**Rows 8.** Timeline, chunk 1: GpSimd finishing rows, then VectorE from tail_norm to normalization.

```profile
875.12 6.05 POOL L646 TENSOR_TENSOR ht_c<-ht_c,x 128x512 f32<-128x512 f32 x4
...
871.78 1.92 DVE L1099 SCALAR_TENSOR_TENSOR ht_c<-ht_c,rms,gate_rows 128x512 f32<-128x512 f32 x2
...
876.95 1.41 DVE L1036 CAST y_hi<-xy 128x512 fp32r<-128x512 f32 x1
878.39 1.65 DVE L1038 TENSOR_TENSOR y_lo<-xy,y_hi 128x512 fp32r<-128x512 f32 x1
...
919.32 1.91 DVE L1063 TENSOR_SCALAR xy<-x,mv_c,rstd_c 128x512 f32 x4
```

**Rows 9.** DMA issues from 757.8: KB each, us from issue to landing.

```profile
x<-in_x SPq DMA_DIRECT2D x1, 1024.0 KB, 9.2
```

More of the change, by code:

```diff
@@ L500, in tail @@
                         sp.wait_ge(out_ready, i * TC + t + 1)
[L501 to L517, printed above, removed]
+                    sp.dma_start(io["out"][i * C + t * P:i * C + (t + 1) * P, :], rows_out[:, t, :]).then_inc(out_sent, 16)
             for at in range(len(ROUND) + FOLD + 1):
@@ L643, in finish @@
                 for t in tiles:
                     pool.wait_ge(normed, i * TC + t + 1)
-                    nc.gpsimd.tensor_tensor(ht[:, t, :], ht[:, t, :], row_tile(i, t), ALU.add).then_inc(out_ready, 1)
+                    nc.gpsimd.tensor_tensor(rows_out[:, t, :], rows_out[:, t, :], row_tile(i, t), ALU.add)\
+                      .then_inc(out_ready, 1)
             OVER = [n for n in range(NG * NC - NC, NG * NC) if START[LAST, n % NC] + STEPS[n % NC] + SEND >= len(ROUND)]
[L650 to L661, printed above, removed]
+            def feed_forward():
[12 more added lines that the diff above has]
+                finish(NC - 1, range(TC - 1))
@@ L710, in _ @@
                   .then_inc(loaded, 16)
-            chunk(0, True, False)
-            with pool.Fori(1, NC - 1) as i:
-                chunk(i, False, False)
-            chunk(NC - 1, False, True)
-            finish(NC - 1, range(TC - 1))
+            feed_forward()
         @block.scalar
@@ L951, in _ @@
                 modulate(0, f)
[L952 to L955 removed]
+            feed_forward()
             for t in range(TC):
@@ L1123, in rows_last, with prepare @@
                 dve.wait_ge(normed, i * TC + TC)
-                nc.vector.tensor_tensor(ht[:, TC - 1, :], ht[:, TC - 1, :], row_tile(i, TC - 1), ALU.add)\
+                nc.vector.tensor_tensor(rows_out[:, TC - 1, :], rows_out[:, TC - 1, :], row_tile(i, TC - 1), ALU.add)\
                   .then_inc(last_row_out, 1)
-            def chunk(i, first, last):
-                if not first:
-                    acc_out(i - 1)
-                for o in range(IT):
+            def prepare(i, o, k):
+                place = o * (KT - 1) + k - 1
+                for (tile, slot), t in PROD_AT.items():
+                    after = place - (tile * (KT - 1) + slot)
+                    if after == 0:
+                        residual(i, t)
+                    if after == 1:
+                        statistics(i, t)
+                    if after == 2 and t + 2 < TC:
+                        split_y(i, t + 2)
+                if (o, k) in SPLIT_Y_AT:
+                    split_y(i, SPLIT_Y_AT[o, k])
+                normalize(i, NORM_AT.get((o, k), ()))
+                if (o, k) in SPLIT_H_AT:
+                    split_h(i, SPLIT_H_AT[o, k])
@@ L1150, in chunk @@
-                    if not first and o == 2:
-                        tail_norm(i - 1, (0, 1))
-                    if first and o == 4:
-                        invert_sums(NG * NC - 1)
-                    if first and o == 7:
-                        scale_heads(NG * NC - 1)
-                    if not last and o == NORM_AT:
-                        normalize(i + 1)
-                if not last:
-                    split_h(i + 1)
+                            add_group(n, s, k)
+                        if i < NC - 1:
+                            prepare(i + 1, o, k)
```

WHAT NEEDS TO BE DONE » Return the data exactly. Include every record.

WRITTEN RESPONSE »
**Rows 8.** Timeline, chunk 1: GpSimd finishing rows, then VectorE from tail_norm to normalization.

```profile
875.12 6.05 POOL L646 TENSOR_TENSOR ht_c<-ht_c,x 128x512 f32<-128x512 f32 x4
...
871.78 1.92 DVE L1099 SCALAR_TENSOR_TENSOR ht_c<-ht_c,rms,gate_rows 128x512 f32<-128x512 f32 x2
...
876.95 1.41 DVE L1036 CAST y_hi<-xy 128x512 fp32r<-128x512 f32 x1
878.39 1.65 DVE L1038 TENSOR_TENSOR y_lo<-xy,y_hi 128x512 fp32r<-128x512 f32 x1
...
919.32 1.91 DVE L1063 TENSOR_SCALAR xy<-x,mv_c,rstd_c 128x512 f32 x4
```

**Rows 9.** DMA issues from 757.8: KB each, us from issue to landing.

```profile
x<-in_x SPq DMA_DIRECT2D x1, 1024.0 KB, 9.2
```

More of the change, by code:

```diff
@@ L500, in tail @@
                         sp.wait_ge(out_ready, i * TC + t + 1)
[L501 to L517, printed above, removed]
+                    sp.dma_start(io["out"][i * C + t * P:i * C + (t + 1) * P, :], rows_out[:, t, :]).then_inc(out_sent, 16)
             for at in range(len(ROUND) + FOLD + 1):
@@ L643, in finish @@
                 for t in tiles:
                     pool.wait_ge(normed, i * TC + t + 1)
-                    nc.gpsimd.tensor_tensor(ht[:, t, :], ht[:, t, :], row_tile(i, t), ALU.add).then_inc(out_ready, 1)
+                    nc.gpsimd.tensor_tensor(rows_out[:, t, :], rows_out[:, t, :], row_tile(i, t), ALU.add)\
+                      .then_inc(out_ready, 1)
             OVER = [n for n in range(NG * NC - NC, NG * NC) if START[LAST, n % NC] + STEPS[n % NC] + SEND >= len(ROUND)]
[L650 to L661, printed above, removed]
+            def feed_forward():
[12 more added lines that the diff above has]
+                finish(NC - 1, range(TC - 1))
@@ L710, in _ @@
                   .then_inc(loaded, 16)
-            chunk(0, True, False)
-            with pool.Fori(1, NC - 1) as i:
-                chunk(i, False, False)
-            chunk(NC - 1, False, True)
-            finish(NC - 1, range(TC - 1))
+            feed_forward()
         @block.scalar
@@ L951, in _ @@
                 modulate(0, f)
[L952 to L955 removed]
+            feed_forward()
             for t in range(TC):
@@ L1123, in rows_last, with prepare @@
                 dve.wait_ge(normed, i * TC + TC)
-                nc.vector.tensor_tensor(ht[:, TC - 1, :], ht[:, TC - 1, :], row_tile(i, TC - 1), ALU.add)\
+                nc.vector.tensor_tensor(rows_out[:, TC - 1, :], rows_out[:, TC - 1, :], row_tile(i, TC - 1), ALU.add)\
                   .then_inc(last_row_out, 1)
-            def chunk(i, first, last):
-                if not first:
-                    acc_out(i - 1)
-                for o in range(IT):
+            def prepare(i, o, k):
+                place = o * (KT - 1) + k - 1
+                for (tile, slot), t in PROD_AT.items():
+                    after = place - (tile * (KT - 1) + slot)
+                    if after == 0:
+                        residual(i, t)
+                    if after == 1:
+                        statistics(i, t)
+                    if after == 2 and t + 2 < TC:
+                        split_y(i, t + 2)
+                if (o, k) in SPLIT_Y_AT:
+                    split_y(i, SPLIT_Y_AT[o, k])
+                normalize(i, NORM_AT.get((o, k), ()))
+                if (o, k) in SPLIT_H_AT:
+                    split_h(i, SPLIT_H_AT[o, k])
@@ L1150, in chunk @@
-                    if not first and o == 2:
-                        tail_norm(i - 1, (0, 1))
-                    if first and o == 4:
-                        invert_sums(NG * NC - 1)
-                    if first and o == 7:
-                        scale_heads(NG * NC - 1)
-                    if not last and o == NORM_AT:
-                        normalize(i + 1)
-                if not last:
-                    split_h(i + 1)
+                            add_group(n, s, k)
+                        if i < NC - 1:
+                            prepare(i + 1, o, k)
```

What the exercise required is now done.